*** Opening of DATA TO PROCESS ***
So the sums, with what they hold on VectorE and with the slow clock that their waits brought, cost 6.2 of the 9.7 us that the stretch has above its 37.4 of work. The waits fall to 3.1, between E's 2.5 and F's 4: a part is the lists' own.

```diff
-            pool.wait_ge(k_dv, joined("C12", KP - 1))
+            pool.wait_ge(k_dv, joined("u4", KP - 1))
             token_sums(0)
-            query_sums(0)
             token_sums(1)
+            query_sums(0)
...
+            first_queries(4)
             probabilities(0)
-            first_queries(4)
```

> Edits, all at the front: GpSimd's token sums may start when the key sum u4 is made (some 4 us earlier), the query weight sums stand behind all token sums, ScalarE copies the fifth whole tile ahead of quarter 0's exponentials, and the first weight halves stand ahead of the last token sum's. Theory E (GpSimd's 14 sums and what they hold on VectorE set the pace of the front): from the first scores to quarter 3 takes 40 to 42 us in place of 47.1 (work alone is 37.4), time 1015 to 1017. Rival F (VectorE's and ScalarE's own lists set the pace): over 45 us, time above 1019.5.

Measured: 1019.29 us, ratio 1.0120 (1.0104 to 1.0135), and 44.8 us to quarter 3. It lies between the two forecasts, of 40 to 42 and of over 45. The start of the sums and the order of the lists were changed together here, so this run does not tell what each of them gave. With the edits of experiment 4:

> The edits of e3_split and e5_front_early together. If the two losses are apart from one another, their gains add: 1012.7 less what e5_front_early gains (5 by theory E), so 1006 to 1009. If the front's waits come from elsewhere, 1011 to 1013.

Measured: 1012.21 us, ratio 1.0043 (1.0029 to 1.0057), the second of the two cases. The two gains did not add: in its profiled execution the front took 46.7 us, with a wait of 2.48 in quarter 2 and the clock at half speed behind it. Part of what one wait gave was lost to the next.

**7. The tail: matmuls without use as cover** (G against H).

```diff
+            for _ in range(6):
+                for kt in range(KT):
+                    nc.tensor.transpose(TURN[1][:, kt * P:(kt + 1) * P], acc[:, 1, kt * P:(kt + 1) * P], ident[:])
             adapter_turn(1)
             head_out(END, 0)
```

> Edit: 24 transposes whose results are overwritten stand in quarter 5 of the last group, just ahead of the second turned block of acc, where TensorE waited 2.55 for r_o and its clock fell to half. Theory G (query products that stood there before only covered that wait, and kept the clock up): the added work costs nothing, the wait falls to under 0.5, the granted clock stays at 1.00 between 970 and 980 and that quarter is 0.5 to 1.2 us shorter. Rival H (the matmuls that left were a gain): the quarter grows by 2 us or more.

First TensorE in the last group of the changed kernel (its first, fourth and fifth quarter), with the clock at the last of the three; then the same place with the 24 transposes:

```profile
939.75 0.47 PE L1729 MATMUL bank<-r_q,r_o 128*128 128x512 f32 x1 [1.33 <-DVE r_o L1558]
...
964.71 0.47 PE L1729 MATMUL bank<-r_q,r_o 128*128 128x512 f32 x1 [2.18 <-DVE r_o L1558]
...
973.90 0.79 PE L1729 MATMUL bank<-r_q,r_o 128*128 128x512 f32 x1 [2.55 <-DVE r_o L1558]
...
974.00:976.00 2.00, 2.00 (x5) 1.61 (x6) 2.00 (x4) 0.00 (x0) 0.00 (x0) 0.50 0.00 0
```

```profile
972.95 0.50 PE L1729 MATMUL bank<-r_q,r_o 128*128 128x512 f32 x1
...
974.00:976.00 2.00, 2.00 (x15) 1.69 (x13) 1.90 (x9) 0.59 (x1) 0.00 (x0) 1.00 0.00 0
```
*** Close of DATA TO PROCESS ***
All of the material above needs to be copied exactly.

SOLUTION BELOW –
So the sums, with what they hold on VectorE and with the slow clock that their waits brought, cost 6.2 of the 9.7 us that the stretch has above its 37.4 of work. The waits fall to 3.1, between E's 2.5 and F's 4: a part is the lists' own.

```diff
-            pool.wait_ge(k_dv, joined("C12", KP - 1))
+            pool.wait_ge(k_dv, joined("u4", KP - 1))
             token_sums(0)
-            query_sums(0)
             token_sums(1)
+            query_sums(0)
...
+            first_queries(4)
             probabilities(0)
-            first_queries(4)
```

> Edits, all at the front: GpSimd's token sums may start when the key sum u4 is made (some 4 us earlier), the query weight sums stand behind all token sums, ScalarE copies the fifth whole tile ahead of quarter 0's exponentials, and the first weight halves stand ahead of the last token sum's. Theory E (GpSimd's 14 sums and what they hold on VectorE set the pace of the front): from the first scores to quarter 3 takes 40 to 42 us in place of 47.1 (work alone is 37.4), time 1015 to 1017. Rival F (VectorE's and ScalarE's own lists set the pace): over 45 us, time above 1019.5.

Measured: 1019.29 us, ratio 1.0120 (1.0104 to 1.0135), and 44.8 us to quarter 3. It lies between the two forecasts, of 40 to 42 and of over 45. The start of the sums and the order of the lists were changed together here, so this run does not tell what each of them gave. With the edits of experiment 4:

> The edits of e3_split and e5_front_early together. If the two losses are apart from one another, their gains add: 1012.7 less what e5_front_early gains (5 by theory E), so 1006 to 1009. If the front's waits come from elsewhere, 1011 to 1013.

Measured: 1012.21 us, ratio 1.0043 (1.0029 to 1.0057), the second of the two cases. The two gains did not add: in its profiled execution the front took 46.7 us, with a wait of 2.48 in quarter 2 and the clock at half speed behind it. Part of what one wait gave was lost to the next.

**7. The tail: matmuls without use as cover** (G against H).

```diff
+            for _ in range(6):
+                for kt in range(KT):
+                    nc.tensor.transpose(TURN[1][:, kt * P:(kt + 1) * P], acc[:, 1, kt * P:(kt + 1) * P], ident[:])
             adapter_turn(1)
             head_out(END, 0)
```

> Edit: 24 transposes whose results are overwritten stand in quarter 5 of the last group, just ahead of the second turned block of acc, where TensorE waited 2.55 for r_o and its clock fell to half. Theory G (query products that stood there before only covered that wait, and kept the clock up): the added work costs nothing, the wait falls to under 0.5, the granted clock stays at 1.00 between 970 and 980 and that quarter is 0.5 to 1.2 us shorter. Rival H (the matmuls that left were a gain): the quarter grows by 2 us or more.

First TensorE in the last group of the changed kernel (its first, fourth and fifth quarter), with the clock at the last of the three; then the same place with the 24 transposes:

```profile
939.75 0.47 PE L1729 MATMUL bank<-r_q,r_o 128*128 128x512 f32 x1 [1.33 <-DVE r_o L1558]
...
964.71 0.47 PE L1729 MATMUL bank<-r_q,r_o 128*128 128x512 f32 x1 [2.18 <-DVE r_o L1558]
...
973.90 0.79 PE L1729 MATMUL bank<-r_q,r_o 128*128 128x512 f32 x1 [2.55 <-DVE r_o L1558]
...
974.00:976.00 2.00, 2.00 (x5) 1.61 (x6) 2.00 (x4) 0.00 (x0) 0.00 (x0) 0.50 0.00 0
```

```profile
972.95 0.50 PE L1729 MATMUL bank<-r_q,r_o 128*128 128x512 f32 x1
...
974.00:976.00 2.00, 2.00 (x15) 1.69 (x13) 1.90 (x9) 0.59 (x1) 0.00 (x0) 1.00 0.00 0
```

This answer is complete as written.